Diejenigen, die sich bewusst an den Mauerfall erinnern, sprechen von einer Aufbruchstimmung, die damals alle erfasst hat. Es wirkt, als erfahre der 9. November 1989 seine wahre Bedeutung erst durch diesen Geist. „Schönefeld hätte sich ohne die Wende völlig anders entwickelt“, sagt auch Olaf Damm, Kommunalpolitiker in der Gemeinde im Süden Berlins. Und er selbst? Tatsächlich war es eine Ost-West-Begegnung, die Damm im Sommer 1990 geprägt und inspiriert hat. „Die Zwei von der Tankstelle“, zwei Männer im badischen Heidelberg, gaben dem damals 26-Jährigen einen wertvollen Ratschlag.
Als sich der hochgewachsene junge Mann als Rathauschef der seinerzeit noch eigenständigen 900-Einwohner-Gemeinde Waltersdorf, heute einem Schönefelder Ortsteil, zum ersten Mal in Westdeutschland vorstellt, ist sein Gegenüber kurz sprachlos.
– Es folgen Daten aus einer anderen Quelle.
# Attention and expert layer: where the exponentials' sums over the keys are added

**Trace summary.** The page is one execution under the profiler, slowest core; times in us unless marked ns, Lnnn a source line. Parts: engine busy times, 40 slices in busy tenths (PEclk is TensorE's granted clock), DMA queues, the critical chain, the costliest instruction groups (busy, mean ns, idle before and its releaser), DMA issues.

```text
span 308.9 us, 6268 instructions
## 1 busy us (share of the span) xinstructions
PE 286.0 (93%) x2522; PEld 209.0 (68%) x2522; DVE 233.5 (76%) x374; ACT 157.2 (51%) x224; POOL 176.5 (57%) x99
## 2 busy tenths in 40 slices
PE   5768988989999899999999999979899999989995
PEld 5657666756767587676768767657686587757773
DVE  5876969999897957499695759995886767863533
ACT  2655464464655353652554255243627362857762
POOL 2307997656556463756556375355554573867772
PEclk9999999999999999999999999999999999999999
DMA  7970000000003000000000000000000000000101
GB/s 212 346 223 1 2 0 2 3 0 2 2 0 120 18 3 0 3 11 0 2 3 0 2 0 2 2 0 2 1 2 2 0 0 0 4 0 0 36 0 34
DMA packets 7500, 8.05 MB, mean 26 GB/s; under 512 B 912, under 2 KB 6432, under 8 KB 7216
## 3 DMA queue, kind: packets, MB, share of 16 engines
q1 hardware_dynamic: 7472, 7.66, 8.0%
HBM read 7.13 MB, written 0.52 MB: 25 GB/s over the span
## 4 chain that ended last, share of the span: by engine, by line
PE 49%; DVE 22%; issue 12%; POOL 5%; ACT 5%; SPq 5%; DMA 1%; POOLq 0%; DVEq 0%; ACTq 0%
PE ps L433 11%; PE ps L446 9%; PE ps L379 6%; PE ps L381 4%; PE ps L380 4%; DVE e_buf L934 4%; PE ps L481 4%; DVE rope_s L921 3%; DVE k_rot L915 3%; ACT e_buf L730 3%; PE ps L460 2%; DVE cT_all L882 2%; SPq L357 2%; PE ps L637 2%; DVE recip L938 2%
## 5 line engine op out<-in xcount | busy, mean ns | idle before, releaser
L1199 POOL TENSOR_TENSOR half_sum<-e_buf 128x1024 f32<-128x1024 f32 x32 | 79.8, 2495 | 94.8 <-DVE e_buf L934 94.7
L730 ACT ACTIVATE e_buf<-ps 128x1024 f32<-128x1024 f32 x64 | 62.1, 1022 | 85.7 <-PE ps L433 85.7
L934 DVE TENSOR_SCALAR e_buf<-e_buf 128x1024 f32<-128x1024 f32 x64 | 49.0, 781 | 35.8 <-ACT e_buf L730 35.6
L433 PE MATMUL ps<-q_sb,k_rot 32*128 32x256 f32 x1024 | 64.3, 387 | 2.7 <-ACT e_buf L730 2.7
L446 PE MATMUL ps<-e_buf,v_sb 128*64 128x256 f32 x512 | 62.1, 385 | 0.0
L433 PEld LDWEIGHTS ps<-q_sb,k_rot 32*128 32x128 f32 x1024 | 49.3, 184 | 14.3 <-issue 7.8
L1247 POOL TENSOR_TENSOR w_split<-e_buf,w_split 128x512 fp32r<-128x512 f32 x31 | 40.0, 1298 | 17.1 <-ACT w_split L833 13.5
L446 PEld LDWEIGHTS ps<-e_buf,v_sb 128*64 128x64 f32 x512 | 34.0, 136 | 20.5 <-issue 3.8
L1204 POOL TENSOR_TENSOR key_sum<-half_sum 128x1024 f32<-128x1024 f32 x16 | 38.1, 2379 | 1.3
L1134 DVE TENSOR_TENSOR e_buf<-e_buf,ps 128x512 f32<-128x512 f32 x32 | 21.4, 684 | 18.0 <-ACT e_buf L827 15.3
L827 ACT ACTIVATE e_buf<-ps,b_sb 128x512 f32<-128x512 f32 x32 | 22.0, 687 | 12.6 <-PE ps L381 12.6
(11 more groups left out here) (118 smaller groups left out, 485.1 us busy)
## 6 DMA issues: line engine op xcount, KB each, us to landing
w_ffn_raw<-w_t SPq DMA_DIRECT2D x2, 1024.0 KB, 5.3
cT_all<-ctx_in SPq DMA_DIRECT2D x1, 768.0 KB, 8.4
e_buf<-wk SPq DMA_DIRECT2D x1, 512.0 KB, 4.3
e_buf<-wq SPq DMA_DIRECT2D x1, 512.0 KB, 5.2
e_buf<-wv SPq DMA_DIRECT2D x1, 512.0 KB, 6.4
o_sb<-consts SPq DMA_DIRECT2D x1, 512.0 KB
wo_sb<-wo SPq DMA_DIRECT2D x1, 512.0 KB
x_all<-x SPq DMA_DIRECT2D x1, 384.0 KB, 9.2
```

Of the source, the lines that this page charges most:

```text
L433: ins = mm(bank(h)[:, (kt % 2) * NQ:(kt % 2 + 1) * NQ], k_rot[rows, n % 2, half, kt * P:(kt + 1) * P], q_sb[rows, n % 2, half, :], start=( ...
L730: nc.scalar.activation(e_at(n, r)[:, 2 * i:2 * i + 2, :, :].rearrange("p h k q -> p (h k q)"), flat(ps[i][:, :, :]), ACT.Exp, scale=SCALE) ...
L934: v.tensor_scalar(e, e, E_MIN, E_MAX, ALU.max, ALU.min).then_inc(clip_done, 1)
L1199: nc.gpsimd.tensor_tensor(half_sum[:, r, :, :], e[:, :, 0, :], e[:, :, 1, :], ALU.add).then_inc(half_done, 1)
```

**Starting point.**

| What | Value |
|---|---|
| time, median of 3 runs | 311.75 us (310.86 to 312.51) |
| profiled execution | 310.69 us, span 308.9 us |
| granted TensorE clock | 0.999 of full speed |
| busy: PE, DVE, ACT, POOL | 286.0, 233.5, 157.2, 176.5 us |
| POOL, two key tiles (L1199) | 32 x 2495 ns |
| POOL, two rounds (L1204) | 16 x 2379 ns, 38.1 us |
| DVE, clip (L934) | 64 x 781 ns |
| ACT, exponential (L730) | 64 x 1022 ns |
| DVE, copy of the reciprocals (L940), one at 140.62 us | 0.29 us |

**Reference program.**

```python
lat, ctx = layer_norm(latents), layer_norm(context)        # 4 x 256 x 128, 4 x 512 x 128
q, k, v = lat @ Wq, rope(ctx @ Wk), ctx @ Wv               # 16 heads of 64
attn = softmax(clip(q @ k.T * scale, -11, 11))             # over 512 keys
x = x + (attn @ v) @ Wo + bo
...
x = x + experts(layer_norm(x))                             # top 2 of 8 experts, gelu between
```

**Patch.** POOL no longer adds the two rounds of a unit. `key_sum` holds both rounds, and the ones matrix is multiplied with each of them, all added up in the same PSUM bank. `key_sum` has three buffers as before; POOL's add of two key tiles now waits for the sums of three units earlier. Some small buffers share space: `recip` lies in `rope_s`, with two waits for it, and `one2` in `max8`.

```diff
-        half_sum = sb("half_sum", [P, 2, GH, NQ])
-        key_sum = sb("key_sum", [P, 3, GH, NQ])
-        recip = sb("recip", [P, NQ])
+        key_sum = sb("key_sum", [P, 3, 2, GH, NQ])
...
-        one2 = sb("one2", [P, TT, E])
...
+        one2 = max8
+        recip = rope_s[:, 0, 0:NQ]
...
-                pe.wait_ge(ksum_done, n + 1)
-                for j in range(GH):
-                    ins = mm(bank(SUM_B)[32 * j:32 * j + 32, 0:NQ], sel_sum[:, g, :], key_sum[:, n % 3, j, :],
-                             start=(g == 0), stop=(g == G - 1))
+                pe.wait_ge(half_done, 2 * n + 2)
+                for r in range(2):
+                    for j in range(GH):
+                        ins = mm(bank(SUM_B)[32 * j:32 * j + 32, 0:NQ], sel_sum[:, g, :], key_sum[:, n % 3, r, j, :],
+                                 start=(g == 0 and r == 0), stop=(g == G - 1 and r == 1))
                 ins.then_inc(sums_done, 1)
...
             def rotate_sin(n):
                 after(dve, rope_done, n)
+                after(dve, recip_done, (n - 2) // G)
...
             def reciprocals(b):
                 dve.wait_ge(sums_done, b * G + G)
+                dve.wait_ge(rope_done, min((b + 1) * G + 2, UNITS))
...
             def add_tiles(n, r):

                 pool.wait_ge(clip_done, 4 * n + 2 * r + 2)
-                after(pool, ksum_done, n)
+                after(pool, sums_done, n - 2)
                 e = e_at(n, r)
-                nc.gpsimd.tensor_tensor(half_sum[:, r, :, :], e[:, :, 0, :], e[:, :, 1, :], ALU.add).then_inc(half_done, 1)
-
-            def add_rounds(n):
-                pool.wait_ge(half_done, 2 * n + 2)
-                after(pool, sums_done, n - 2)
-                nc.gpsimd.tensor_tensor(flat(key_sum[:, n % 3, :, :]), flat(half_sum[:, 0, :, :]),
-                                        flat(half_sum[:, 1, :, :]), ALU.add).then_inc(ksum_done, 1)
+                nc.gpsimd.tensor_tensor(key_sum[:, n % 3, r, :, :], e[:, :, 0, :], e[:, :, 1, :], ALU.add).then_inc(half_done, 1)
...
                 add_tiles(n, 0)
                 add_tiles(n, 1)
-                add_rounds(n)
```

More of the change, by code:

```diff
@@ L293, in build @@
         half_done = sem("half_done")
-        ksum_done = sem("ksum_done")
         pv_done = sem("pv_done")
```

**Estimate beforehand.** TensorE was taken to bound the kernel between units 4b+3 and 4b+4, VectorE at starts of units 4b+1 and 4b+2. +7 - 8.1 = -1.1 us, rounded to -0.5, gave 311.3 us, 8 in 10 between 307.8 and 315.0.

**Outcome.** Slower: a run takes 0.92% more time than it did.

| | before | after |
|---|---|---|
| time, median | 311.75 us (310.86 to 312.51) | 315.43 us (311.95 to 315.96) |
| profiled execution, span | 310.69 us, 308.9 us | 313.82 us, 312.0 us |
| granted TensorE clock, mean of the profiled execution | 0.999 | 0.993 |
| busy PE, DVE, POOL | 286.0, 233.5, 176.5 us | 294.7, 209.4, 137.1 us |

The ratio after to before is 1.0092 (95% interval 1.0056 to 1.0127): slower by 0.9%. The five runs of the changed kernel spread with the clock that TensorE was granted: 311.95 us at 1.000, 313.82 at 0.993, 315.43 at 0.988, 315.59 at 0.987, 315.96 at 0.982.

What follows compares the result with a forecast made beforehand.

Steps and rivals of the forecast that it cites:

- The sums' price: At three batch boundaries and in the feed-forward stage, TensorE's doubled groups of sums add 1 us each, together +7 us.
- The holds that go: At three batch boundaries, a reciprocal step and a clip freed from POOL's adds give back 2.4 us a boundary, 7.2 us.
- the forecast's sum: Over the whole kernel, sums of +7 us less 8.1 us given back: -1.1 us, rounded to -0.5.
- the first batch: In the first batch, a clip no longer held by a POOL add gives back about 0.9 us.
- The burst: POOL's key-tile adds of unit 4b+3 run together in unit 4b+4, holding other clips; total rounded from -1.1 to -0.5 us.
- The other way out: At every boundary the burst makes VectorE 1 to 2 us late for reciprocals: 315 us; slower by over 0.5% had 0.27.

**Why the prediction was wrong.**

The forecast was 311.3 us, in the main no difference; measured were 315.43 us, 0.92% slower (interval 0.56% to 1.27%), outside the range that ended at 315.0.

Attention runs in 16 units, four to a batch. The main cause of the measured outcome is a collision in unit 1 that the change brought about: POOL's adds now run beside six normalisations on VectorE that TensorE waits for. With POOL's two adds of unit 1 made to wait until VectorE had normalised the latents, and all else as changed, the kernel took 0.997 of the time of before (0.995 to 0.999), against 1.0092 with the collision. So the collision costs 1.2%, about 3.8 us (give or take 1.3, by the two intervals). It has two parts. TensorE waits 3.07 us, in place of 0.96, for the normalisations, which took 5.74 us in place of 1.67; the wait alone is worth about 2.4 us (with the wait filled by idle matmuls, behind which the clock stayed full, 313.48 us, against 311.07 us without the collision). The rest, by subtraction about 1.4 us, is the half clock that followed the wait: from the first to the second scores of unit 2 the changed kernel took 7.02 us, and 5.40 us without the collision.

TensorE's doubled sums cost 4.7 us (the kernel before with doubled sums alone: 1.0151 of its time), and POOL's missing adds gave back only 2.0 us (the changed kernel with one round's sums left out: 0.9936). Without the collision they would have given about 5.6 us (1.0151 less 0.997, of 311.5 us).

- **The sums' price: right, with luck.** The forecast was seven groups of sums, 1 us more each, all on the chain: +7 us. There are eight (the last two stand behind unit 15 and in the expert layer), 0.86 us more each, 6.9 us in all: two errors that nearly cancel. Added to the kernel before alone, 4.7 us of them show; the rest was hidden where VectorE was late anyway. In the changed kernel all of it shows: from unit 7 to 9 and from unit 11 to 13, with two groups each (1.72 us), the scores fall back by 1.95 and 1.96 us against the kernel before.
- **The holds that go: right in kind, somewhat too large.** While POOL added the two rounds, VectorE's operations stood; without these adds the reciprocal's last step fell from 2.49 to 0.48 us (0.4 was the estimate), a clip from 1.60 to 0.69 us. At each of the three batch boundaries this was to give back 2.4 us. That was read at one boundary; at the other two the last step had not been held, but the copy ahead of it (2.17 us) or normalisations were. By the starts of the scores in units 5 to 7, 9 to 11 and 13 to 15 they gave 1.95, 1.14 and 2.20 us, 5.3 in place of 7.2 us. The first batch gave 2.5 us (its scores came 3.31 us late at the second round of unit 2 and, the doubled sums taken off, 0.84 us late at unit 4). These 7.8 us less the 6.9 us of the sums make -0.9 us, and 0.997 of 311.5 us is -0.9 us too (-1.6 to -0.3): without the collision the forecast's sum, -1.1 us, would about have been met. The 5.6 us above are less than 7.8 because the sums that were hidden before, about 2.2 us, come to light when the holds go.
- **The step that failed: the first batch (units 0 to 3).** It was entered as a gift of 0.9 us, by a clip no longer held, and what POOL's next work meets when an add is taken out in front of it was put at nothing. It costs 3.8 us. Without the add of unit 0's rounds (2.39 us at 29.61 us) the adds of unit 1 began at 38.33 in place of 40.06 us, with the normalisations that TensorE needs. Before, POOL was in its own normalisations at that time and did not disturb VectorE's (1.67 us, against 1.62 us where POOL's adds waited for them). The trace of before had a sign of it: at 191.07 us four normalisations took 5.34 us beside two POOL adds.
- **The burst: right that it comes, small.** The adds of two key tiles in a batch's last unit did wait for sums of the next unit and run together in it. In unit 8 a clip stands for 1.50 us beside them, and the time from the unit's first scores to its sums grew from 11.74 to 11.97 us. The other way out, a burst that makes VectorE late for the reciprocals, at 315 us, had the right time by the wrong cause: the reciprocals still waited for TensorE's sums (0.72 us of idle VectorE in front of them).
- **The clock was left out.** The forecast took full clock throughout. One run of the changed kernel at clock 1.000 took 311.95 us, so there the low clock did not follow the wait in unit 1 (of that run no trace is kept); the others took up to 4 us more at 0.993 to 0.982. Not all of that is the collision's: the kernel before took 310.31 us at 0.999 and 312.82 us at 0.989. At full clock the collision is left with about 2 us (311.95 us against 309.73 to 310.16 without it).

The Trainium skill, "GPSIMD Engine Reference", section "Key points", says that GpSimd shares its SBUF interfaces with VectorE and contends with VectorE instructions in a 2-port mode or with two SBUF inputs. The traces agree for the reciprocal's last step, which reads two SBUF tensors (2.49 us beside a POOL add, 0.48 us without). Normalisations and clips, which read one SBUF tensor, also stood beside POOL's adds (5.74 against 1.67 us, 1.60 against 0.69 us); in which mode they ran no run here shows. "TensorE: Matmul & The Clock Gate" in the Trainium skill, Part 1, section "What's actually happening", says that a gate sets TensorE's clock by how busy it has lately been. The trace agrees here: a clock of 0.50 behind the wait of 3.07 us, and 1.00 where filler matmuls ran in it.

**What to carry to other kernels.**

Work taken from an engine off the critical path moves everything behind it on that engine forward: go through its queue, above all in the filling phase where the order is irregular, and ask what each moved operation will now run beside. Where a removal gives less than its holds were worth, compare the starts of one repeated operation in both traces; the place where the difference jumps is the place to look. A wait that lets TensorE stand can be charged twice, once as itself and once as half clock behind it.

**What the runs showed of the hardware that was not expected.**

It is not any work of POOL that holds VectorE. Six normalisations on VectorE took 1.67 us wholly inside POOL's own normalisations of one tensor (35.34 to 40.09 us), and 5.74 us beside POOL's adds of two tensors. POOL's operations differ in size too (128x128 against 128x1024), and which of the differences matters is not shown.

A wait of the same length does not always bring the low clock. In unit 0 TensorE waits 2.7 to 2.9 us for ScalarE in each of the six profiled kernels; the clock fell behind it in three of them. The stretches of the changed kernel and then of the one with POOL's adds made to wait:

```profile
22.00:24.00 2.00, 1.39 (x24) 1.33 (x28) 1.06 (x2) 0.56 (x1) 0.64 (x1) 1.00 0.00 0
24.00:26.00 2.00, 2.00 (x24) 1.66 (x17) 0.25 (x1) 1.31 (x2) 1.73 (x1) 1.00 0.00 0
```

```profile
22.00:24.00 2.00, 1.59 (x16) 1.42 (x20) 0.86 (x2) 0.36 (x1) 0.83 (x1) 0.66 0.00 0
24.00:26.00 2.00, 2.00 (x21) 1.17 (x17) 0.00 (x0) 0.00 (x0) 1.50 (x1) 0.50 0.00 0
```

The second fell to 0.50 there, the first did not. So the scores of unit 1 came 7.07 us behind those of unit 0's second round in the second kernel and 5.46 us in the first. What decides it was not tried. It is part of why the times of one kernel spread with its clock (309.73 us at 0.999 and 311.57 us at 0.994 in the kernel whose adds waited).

Der Mechaniker, der Damms Auto, einen Wartburg, repariert hatte, fragt halb belustigt, halb beeindruckt: „Ein Bürgermeister, aufgestellt von der Feuerwehr statt von einer Partei?“
„Wo gibt‘s denn sowas? Bist du aus dem Osten?“
Der Mann hatte sich bei dem berlinernden Touristen, der ihm hilfesuchend den abgebrochenen Schalthebel seines Wagens gezeigt hatte, erkundigt, was dieser beruflich mache. „Gelernt habe ich Landwirt“, erwiderte Olaf Damm und fügte nach kurzem Zögern hinzu, „jetzt bin ich Bürgermeister. In Brandenburg.“

Die beherzte Reaktion nahm ihm eine Last von den Schultern, die sich mit der Rolle des Neuankömmlings verband. „Ich war Bittsteller. Ich hatte kein Geld, der Tankwart hätte mich auch wegschicken können mit meinem primitiven Wagen.“ Stattdessen habe er den Mechaniker geholt, „der lachte, weil mein Kofferraum voller Benzinkanister war. Aber ich konnte im Westen nicht tanken mit einem Zweitakter. Die Begegnung hat mich an den Osten erinnert, wo man immer Leute kennen musste, die geholfen haben.“ Geduld, Improvisation und ein freundliches Gespräch bringen Ost und West, oder: Süd, an diesem Tag zusammen. Die Reparatur geht aufs Haus. Was Olaf Damm außerdem für sich mitnimmt, ist:
„Man muss jeden so behandeln, wie man selbst behandelt werden will.“
Dieses Gespür zu wahren, sei in der Politik nicht einfach. Die Erinnerung an die Aufbruchstimmung helfe ihm dabei.
Die Zwei von der Tankstelle waren Gerald Thiele und Rudi Staudt. Die Männer, der eine Kurpfälzer, der andere gebürtiger Schwabe, aber seit langem in Heidelberg heimisch, erkannten sich wieder. Rudi Staudt hatte den hellblauen Wagen zusammengeschweißt, Tankwart Gerald Thiele assistierte bei der „Operation Wartburgrettung“. Die Tankstelle, die Olaf Damm mit dem lädierten Pkw angesteuert hatte, war in Heidelberg-Handschuhsheim. Vor fünf Jahren wurde sie geschlossen und wich einer Wohnbebauung. Nach alten Fotos „seiner“ BFT-Tankstelle hat Rudi Staudt aber erfolgreich gestöbert.